Aus der Entscheidung des Monats Dezember 2022 ergibt sich:
Die Frau war zu Besuch bei ihrer Freundin und man saß gemeinsam in der Küche. Mit dabei war auch der Rottweiler-Rüde des Bruders der Freundin, mit dem die junge Frau gut vertraut war. Schon oft zuvor hatte sie mit ihm ohne Probleme gespielt und gekuschelt, doch diesmal schnappte der Hund nach ihr und biss ihr in das linke Ohr. Die Wunde musste mit zahlreichen Stichen genäht werden; die Frau war mehr als eine Woche lang arbeitsunfähig und klagt noch immer über fortbestehende Schmerzen bei Druck- und Kälteeinwirkungen.
Der als Halter des Rottweilers verklagte Bruder der Freundin warf der verletzten Frau vor, sie habe den Unfall durch ihr Verhalten erheblich mitverschuldet. Denn sie habe sich zu dem Tier hinuntergebeugt und ihn gestört.
Dem ist die Kammer nicht gefolgt. Sie hat zunächst klargestellt, dass ein Hundehalter haftet, wenn sein Haustier einen anderen Menschen verletzt, auch wenn ihm kein falsches Verhalten vorzuwerfen ist. Denn die Haftung für ein Haustier, das nicht zur Berufsausübung gehalten wird, setzt ein Verschulden nicht voraus. Allerdings müsse sich der Verletzte im Einzelfall ein eigenes Fehlverhalten als Mitverschulden anrechnen lassen. Im konkreten Fall konnte ein solches nach Ansicht des Richters aber nicht bewiesen werden. Die bloße Hinwendung zu einem Tier, etwa durch Streicheln oder Umarmen, könne ein Mitverschulden nicht begründen.

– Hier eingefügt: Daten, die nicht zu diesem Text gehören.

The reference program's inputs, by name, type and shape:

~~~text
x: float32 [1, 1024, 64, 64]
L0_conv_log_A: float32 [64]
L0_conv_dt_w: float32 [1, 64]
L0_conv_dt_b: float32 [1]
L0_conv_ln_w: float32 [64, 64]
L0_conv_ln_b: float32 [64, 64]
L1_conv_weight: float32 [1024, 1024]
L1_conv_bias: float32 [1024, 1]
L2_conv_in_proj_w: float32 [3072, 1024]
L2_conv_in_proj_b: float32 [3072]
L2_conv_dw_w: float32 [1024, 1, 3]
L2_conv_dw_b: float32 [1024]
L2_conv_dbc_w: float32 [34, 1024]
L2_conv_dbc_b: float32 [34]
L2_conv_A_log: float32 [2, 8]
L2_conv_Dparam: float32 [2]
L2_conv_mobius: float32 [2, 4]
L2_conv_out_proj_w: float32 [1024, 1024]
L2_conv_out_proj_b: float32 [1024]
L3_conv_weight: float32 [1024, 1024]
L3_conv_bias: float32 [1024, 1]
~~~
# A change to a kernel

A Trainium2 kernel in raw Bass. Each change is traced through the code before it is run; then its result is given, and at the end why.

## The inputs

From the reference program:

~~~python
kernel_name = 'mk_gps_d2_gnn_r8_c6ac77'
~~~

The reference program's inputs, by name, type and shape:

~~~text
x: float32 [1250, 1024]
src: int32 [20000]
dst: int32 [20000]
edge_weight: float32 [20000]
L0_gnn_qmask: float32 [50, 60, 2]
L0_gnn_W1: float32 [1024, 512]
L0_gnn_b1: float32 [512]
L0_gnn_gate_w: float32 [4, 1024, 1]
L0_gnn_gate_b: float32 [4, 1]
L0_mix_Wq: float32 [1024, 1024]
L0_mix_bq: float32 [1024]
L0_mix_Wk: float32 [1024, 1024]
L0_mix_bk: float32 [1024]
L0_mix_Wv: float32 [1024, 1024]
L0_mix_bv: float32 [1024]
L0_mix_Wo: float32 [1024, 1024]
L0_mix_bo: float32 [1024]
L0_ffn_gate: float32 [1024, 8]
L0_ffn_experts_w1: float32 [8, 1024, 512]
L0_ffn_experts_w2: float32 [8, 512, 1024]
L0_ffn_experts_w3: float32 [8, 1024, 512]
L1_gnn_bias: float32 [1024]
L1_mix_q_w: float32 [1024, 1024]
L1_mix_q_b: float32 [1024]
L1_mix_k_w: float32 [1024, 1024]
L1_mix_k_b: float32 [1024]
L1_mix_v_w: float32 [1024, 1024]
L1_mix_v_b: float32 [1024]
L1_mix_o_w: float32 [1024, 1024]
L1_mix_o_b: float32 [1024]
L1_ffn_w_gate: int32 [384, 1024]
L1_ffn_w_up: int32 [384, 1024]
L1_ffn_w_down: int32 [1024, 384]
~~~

Dies gelte jedenfalls dann, wenn man das Tier schon eine geraume Zeit über kenne und es bisher kein aggressives Verhalten gegeben habe.
Den Einwand des Hundehalters, die Frau habe den Hund gestreichelt, obwohl dieser gerade am Fressen gewesen sei und man sie deutlich gewarnt habe, sah die Kammer nicht als bewiesen an. Die Beweislast für ein solches Mitverschulden liege in solchen Fällen aber beim Tierhalter selbst. Zweifel gingen deshalb zu seinen Lasten.
Das Urteil ist rechtskräftig.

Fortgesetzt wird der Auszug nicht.